■ Provided material
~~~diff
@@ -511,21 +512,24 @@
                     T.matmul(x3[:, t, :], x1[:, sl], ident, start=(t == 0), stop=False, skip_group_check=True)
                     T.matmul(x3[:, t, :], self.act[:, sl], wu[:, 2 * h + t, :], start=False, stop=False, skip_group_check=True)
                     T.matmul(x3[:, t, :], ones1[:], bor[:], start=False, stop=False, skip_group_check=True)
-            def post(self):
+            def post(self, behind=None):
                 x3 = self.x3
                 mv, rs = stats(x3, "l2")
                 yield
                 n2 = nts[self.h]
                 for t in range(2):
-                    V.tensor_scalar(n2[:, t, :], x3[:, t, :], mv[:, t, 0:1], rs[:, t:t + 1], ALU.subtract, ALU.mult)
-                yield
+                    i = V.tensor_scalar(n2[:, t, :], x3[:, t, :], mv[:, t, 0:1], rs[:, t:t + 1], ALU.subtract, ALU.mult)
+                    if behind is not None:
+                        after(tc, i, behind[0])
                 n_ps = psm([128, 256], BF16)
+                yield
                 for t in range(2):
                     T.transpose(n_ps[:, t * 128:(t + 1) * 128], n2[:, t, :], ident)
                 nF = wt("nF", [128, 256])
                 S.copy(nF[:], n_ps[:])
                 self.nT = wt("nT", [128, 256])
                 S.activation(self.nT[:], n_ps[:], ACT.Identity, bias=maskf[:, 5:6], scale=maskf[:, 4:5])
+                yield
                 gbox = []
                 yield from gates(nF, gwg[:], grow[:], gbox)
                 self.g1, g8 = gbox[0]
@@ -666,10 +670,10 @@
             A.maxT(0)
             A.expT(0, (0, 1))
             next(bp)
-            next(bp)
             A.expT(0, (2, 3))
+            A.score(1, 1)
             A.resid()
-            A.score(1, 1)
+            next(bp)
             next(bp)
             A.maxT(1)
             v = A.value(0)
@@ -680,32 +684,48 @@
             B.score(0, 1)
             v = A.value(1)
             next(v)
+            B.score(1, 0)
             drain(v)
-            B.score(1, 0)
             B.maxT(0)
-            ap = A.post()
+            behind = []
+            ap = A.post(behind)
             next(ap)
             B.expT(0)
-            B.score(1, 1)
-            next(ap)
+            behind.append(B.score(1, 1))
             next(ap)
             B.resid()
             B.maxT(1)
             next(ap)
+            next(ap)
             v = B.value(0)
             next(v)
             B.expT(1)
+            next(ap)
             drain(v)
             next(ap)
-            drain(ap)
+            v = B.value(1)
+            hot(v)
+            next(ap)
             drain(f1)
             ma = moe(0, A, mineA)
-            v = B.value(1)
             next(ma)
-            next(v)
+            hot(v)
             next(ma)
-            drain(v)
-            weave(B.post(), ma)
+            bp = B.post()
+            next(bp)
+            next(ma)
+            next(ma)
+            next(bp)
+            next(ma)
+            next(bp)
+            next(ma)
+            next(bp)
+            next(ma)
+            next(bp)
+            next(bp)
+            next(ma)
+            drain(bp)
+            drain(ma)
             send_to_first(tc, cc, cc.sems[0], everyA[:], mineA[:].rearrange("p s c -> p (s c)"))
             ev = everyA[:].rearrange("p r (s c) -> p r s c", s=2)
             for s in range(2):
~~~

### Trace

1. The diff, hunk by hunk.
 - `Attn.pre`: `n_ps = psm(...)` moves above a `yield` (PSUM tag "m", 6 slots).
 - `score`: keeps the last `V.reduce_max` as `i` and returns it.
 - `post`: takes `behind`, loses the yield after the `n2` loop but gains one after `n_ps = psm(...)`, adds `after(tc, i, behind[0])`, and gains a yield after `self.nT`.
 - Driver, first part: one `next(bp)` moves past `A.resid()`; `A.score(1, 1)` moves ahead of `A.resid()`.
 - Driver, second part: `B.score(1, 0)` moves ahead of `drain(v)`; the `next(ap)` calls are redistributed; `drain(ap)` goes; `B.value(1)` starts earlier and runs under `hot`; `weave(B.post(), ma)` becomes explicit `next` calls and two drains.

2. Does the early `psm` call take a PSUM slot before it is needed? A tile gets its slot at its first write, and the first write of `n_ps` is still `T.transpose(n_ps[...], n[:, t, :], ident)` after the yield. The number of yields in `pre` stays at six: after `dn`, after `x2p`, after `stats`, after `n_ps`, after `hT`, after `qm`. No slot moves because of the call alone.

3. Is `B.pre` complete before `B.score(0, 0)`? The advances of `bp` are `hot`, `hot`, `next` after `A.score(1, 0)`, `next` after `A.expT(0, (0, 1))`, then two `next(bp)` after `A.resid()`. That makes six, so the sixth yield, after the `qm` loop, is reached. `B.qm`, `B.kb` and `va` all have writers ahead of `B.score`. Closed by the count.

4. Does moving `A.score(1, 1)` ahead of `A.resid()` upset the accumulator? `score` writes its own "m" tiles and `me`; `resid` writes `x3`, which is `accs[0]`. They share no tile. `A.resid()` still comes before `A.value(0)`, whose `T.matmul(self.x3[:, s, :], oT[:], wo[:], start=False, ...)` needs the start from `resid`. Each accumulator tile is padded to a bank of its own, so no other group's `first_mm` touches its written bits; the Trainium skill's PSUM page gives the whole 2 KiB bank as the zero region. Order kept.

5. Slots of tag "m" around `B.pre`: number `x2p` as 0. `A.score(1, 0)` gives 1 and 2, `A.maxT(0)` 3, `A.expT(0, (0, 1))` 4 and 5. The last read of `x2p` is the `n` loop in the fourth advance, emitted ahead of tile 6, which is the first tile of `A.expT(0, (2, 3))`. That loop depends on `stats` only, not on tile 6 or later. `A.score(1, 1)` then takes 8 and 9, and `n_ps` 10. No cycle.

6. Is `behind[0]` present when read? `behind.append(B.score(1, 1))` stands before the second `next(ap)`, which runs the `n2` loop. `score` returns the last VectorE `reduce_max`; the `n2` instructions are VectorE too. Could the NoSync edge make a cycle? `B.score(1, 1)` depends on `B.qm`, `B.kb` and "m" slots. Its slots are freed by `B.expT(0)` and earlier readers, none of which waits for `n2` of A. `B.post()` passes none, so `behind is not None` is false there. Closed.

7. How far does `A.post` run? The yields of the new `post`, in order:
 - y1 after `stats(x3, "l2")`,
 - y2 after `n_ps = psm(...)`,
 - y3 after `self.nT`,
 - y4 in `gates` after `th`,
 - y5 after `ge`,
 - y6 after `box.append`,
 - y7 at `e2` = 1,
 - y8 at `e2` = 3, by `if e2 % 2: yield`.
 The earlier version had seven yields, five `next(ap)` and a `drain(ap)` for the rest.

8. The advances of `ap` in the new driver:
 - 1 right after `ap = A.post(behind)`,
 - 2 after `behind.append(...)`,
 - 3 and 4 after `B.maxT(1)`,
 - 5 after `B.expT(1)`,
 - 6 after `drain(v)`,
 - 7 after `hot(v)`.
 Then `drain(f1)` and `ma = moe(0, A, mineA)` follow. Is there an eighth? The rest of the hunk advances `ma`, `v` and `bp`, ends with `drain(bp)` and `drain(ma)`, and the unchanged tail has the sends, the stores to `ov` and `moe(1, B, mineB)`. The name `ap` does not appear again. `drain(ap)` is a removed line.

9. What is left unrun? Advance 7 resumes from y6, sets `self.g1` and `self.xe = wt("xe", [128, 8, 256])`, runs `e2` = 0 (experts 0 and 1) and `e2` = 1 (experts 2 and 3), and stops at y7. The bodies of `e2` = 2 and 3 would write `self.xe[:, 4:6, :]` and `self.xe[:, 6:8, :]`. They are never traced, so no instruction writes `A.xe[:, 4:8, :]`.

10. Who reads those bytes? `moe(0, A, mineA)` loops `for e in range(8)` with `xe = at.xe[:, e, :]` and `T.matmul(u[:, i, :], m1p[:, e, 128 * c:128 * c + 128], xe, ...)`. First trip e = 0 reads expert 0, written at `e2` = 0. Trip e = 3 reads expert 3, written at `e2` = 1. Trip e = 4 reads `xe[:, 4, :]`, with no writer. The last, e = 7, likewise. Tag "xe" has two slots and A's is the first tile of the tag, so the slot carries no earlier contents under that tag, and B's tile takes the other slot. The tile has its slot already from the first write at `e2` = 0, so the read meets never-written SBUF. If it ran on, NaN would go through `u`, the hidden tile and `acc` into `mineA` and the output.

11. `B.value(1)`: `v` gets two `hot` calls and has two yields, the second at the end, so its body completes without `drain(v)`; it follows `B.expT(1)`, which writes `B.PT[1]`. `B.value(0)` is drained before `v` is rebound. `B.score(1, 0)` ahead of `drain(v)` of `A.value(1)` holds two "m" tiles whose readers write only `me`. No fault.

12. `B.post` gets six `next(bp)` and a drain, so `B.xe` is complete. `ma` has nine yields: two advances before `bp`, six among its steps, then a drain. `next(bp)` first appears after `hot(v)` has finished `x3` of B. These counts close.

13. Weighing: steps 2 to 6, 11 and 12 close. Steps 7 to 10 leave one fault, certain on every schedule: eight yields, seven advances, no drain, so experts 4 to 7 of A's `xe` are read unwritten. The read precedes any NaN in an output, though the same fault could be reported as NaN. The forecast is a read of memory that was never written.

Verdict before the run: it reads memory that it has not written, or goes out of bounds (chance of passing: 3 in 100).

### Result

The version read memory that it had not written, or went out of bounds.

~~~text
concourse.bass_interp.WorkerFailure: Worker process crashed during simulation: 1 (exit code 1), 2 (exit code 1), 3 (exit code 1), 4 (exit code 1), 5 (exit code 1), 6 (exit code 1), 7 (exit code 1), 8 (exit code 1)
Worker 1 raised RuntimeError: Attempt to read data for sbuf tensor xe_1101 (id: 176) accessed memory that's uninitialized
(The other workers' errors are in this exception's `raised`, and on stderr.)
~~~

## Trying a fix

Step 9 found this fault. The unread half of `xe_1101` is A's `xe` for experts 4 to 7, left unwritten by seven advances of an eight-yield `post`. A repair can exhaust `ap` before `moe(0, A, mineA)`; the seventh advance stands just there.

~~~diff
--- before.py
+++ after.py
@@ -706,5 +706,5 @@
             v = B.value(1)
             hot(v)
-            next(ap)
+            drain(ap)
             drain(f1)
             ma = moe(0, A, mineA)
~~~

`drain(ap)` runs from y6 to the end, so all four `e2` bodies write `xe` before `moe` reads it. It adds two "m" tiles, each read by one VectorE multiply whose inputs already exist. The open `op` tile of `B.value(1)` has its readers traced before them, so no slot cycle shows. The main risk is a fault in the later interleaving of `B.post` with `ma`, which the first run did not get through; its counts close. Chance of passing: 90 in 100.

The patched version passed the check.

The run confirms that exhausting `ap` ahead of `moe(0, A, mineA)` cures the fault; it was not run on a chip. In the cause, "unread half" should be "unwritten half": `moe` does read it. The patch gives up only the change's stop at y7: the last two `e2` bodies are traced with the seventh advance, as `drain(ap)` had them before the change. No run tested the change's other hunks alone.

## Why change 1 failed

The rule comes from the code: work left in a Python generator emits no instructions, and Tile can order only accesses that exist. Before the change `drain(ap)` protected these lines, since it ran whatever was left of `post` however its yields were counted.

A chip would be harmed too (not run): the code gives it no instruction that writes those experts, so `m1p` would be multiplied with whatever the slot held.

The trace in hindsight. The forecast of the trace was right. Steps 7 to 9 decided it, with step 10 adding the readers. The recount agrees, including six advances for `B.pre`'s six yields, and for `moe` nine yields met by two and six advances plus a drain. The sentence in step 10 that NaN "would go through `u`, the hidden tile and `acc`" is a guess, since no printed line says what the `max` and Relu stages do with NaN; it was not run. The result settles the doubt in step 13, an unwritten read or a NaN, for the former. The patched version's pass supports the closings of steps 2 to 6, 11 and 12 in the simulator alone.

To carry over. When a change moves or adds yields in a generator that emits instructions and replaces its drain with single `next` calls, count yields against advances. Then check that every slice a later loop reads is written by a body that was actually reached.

■ Activity
Each line above that includes "bounds" should be shown.

■ Response to the task
Verdict before the run: it reads memory that it has not written, or goes out of bounds (chance of passing: 3 in 100).
The version read memory that it had not written, or went out of bounds.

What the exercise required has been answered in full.